The Owosso Argus-Press Nov. 17, 1925

Ann Arbor Railroad Defendant in Suit Brought by Fred Rowley

Corunna, Nov. 17 – Fred Rowley, who was injured when a section crew's motor car upon which he was riding left the tracks just north of Ann Arbor on August 24, 1925, has started suit against the Ann Arbor railroad for $25,000, alleging that he has been permanently crippled. Suit was filed for Rowley by Daniel Cronin, Detroit attorney.

Rowley charges the road with employing an operator for the car who was not of legal age, one Harold Cleavinger, and further claims that the motor car was not in proper mechanical condition for operation. He says in his declaration that his spine was injured, his skull fractured, his faced lacerated to such an extent that it is now badly scarred, and his knees injured. He was 50 years of age, strong and healthy at the time of the accident, says Rowley in his declaration, but is now permanently injured, he says.
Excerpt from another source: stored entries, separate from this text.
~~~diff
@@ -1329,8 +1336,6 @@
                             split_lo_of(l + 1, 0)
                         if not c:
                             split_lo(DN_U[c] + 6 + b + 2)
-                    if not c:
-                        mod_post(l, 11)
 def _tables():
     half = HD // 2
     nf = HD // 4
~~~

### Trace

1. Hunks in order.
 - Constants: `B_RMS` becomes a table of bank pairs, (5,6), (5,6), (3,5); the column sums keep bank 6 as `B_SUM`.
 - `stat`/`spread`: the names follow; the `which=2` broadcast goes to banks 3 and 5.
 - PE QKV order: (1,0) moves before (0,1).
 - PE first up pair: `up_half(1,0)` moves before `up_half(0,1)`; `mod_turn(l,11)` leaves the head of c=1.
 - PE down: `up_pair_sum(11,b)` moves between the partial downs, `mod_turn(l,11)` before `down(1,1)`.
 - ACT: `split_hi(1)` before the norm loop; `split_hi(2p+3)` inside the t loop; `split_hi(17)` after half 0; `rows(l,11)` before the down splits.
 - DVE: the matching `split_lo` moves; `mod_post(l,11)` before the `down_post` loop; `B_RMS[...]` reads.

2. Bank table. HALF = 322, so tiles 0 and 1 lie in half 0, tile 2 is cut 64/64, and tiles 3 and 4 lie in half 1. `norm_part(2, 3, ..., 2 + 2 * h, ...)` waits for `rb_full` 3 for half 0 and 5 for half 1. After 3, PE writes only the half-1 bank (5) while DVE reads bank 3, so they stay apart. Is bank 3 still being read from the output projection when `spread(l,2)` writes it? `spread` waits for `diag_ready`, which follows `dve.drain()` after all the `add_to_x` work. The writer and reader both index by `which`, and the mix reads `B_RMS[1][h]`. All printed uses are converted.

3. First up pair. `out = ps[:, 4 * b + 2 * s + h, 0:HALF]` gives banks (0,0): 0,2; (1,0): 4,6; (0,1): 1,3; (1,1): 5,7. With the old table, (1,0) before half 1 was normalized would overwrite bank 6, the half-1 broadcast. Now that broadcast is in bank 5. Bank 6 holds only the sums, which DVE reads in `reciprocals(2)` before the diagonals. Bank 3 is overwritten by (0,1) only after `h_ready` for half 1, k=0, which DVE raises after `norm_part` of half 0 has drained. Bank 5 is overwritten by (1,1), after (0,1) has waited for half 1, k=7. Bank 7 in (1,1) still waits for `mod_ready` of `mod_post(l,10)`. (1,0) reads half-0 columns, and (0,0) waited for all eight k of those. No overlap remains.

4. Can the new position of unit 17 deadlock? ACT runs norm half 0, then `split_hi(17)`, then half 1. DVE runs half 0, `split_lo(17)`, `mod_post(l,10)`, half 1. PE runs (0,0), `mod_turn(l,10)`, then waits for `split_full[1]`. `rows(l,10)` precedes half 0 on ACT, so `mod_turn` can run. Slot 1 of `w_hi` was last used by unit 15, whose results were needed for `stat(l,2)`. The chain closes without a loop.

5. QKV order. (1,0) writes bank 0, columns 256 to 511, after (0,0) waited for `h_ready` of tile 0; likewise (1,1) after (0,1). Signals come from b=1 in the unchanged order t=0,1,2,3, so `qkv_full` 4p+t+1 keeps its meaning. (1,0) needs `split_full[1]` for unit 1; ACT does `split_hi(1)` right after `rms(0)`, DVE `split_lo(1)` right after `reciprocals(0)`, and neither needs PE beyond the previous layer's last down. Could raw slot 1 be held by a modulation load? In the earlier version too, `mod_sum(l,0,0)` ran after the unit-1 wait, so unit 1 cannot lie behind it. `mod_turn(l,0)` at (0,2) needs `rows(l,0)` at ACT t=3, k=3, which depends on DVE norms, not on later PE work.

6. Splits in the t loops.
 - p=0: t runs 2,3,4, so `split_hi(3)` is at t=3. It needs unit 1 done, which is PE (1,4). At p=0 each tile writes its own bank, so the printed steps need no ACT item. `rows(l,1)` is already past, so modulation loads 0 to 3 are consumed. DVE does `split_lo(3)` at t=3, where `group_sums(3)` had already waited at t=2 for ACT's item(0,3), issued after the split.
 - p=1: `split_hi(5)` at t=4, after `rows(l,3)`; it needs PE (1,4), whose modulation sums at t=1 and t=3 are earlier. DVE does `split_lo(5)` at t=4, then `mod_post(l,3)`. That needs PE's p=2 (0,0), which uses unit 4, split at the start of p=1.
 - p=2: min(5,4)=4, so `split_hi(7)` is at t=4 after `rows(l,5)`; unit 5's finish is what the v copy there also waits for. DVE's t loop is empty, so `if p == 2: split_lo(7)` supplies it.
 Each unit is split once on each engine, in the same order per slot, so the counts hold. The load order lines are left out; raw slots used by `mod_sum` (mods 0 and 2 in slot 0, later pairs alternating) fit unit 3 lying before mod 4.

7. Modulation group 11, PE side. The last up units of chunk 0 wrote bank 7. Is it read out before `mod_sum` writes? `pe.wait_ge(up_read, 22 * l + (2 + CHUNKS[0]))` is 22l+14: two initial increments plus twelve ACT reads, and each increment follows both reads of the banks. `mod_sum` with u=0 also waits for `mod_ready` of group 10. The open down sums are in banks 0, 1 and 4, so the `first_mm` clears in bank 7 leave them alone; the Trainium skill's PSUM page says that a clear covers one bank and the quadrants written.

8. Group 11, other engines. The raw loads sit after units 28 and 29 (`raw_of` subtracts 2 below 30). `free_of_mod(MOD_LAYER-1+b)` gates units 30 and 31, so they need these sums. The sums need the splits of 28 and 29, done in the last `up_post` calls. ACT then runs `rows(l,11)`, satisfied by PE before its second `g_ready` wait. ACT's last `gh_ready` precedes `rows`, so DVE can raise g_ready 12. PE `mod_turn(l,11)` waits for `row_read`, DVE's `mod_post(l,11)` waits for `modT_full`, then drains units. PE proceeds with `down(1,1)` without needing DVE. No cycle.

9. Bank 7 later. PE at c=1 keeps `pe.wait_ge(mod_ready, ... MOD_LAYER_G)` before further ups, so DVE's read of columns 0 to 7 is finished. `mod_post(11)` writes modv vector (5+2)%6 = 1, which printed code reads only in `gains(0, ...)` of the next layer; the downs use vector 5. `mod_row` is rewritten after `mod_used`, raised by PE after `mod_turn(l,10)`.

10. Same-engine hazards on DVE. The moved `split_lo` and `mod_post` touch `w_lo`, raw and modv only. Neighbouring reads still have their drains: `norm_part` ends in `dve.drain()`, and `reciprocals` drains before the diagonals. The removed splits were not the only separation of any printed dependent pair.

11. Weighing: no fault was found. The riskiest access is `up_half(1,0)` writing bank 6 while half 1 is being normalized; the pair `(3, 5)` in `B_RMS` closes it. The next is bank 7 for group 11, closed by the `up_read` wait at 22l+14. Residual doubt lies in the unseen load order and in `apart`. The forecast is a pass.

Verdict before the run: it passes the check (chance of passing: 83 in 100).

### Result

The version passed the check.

The Toledo News-Bee Nov. 11, 1925

Ohio State's football squad of about 35 men will spend next Friday in this city. The party will come up from Columbus on Friday afternoon and will remain over night at the Secor Hotel.

The journey to Ann Arbor will be resumed on Saturday morning. It is the plan of Manager Jimmy Michos of the Secor to organize a party for the Ohio State followers on their way to Ann Arbor on Friday night and a second one on Saturday evening for those returning to Columbus.

Joe O'Brien of the Ann Arbor informs us that his road will have another special for the Michigan game on Saturday. The train, made up of Pullmans and coaches, will leave here at 12:15 Toledo time and arrive at Ferry Field at 12:45 central time, one hour and 15 minutes before the start of the game.

The Ann Arbor special for the Michigan-Navy game made the running time, both going and returning, in one hour and 15 minutes.